例えば、ブラック企業の分かりやすい例として、サムスン電子は、正社員を時間給で雇うのです。

アルバイトじゃないですよ。

正社員に対して、

「仕事がある時だけ来なさい、その時だけ給料を支払います」

というわけです。

仕事が無い時は、正社員は会社に来てはいけません。

「仕事無いから会社来なくていいですよ」と。

だから、給料も支払わないですよ、正社員に。

全国経済人連合会 解体の予兆

韓国の全経連、日本でいう所の経団連のような団体なのですが、サムスンは脱退しました。

サムスンだけではなくて、現代自動車、SK、LG、という四大財閥が、全部脱退するらしいんですね。

どうなるかというと、全経連というのは、元々、ロビー活動ですね。

政府に対して、企業がロビー活動する時の窓口でした。

で、韓国と言うのは財閥支配の経済って言われていたのですが、その窓口を全経連が務めていた。

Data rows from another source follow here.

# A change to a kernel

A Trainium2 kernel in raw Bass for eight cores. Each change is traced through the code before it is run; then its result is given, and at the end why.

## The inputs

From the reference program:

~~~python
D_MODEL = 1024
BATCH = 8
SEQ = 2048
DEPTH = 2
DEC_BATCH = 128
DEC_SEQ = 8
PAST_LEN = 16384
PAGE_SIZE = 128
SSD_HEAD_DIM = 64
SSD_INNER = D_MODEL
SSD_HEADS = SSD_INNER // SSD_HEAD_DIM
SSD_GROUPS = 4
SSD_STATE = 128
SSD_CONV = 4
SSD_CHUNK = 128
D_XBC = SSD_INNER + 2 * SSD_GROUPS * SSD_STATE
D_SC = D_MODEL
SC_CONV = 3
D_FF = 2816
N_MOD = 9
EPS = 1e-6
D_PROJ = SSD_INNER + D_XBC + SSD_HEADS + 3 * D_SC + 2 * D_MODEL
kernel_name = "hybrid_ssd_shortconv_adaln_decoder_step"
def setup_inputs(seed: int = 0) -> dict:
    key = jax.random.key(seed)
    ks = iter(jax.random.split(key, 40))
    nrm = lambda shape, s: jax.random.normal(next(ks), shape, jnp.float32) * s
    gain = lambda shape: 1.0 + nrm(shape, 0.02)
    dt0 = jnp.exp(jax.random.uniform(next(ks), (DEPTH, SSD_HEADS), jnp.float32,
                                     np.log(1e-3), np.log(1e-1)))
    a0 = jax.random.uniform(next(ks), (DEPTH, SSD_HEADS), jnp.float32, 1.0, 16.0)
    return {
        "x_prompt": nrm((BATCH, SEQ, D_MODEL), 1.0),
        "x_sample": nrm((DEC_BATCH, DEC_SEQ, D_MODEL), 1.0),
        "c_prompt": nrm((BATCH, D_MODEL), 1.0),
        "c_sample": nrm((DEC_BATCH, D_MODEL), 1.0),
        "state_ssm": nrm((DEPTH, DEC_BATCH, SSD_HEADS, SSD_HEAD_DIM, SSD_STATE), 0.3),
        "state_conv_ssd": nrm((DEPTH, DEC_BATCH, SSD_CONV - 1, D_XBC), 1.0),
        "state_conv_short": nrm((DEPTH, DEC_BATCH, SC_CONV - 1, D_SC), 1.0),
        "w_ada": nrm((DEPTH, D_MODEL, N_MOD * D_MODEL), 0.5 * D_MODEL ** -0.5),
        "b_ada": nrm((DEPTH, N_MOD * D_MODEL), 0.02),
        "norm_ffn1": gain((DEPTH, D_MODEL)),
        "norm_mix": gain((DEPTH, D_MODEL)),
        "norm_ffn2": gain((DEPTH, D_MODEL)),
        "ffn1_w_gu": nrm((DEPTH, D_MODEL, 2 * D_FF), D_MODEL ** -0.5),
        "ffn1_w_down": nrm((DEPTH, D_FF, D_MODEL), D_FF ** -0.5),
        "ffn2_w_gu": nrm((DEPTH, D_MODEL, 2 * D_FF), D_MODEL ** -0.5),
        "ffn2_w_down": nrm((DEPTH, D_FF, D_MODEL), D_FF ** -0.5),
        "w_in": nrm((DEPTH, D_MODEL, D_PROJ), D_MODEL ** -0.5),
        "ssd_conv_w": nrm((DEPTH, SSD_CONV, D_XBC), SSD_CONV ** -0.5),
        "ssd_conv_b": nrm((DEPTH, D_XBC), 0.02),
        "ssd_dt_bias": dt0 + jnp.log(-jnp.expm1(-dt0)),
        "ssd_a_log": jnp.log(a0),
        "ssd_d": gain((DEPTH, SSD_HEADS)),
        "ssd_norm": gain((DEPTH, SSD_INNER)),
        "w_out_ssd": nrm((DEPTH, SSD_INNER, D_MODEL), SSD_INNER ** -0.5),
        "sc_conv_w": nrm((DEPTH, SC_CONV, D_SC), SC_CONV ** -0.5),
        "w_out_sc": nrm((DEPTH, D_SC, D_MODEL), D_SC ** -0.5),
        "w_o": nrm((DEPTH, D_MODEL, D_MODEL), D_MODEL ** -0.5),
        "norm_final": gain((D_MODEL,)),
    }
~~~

いわゆる悪の温床といって、韓国民に嫌われる組織なんですけれども、これが無くなっちゃうと。

日本の経団連も、個人的には悪の温床だと思っていますけどね。

日本の経団連の正体

日本の経団連は、企業が集まっているだけでしょう?

という話なのですが、ちょっとね。

はっきりいいますと、税金なんかの話で、消費税を賛成したり、ちょっとおかしいところがある団体です。

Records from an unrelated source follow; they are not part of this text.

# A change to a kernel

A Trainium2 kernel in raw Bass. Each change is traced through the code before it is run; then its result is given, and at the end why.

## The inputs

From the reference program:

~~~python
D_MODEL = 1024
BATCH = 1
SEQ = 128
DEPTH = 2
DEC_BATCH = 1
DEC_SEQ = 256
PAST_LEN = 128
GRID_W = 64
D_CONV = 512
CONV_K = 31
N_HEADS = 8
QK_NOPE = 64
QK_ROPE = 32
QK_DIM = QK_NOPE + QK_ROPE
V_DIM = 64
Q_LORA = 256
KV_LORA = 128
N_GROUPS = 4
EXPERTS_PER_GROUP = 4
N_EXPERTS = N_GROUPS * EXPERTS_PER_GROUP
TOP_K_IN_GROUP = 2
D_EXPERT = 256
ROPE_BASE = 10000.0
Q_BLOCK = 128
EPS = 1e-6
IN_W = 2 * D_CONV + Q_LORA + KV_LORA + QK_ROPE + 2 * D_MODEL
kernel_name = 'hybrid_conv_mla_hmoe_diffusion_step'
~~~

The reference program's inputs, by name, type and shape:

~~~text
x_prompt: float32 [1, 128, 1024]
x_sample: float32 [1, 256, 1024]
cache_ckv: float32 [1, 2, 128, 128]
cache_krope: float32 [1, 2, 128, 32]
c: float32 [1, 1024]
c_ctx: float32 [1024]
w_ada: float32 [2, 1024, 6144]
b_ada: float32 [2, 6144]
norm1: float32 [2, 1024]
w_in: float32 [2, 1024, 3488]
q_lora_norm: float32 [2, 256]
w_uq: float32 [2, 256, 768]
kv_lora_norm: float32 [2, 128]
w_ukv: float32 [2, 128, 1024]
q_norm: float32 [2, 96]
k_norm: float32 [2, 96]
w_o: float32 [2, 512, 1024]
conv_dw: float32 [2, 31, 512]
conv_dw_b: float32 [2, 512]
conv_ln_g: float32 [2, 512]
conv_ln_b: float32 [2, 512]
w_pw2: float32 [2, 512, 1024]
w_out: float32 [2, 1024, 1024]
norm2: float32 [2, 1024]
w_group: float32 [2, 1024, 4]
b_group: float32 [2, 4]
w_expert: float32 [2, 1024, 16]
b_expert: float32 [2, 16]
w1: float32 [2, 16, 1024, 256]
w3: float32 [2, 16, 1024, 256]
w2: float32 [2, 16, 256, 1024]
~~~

経団連が強くなりすぎると、企業の9割を占めている中小企業の意見が届かなくなるというデメリットがあります。

ちなみに日本の財閥は、戦後、アメリカのGHQによって、解体されたという経緯があります。

サムスンの倒産は日本や世界の経済に影響はあるのか?

影響があるのか、ないのかと言ったら、それはもちろんあります。

倒れたらというのは、倒産したらという事だと思うんですけれども、サムスンはアップルからデザインを模倣したといって、訴えられた事がありました。

実は、サムスン電子には、こういった知的財産系の訴訟が、山ほどあるんですよ。

そういう知的財産権に対して、全くに真剣に考えないような会社が、世界から無くなったらですね、これはむしろ、いい事ではないかと思います。

韓国を除けば、世界にはいい影響しか無いですよね。

日本にとってもサムスン電子は競合相手ですので、サムスン電子が無くなれば、その市場を取っちゃえばいいわけですからね。

ただそれだけの話です。

まぁ、韓国にとっては、シャレにならない話だとは思いますが。

韓国経済がどんどん傾いていって、雇用も不安定になって、そうなると、次第に政治にもフィードバックして行きます。

その結果が、まぁ、韓国の現状というわけですね。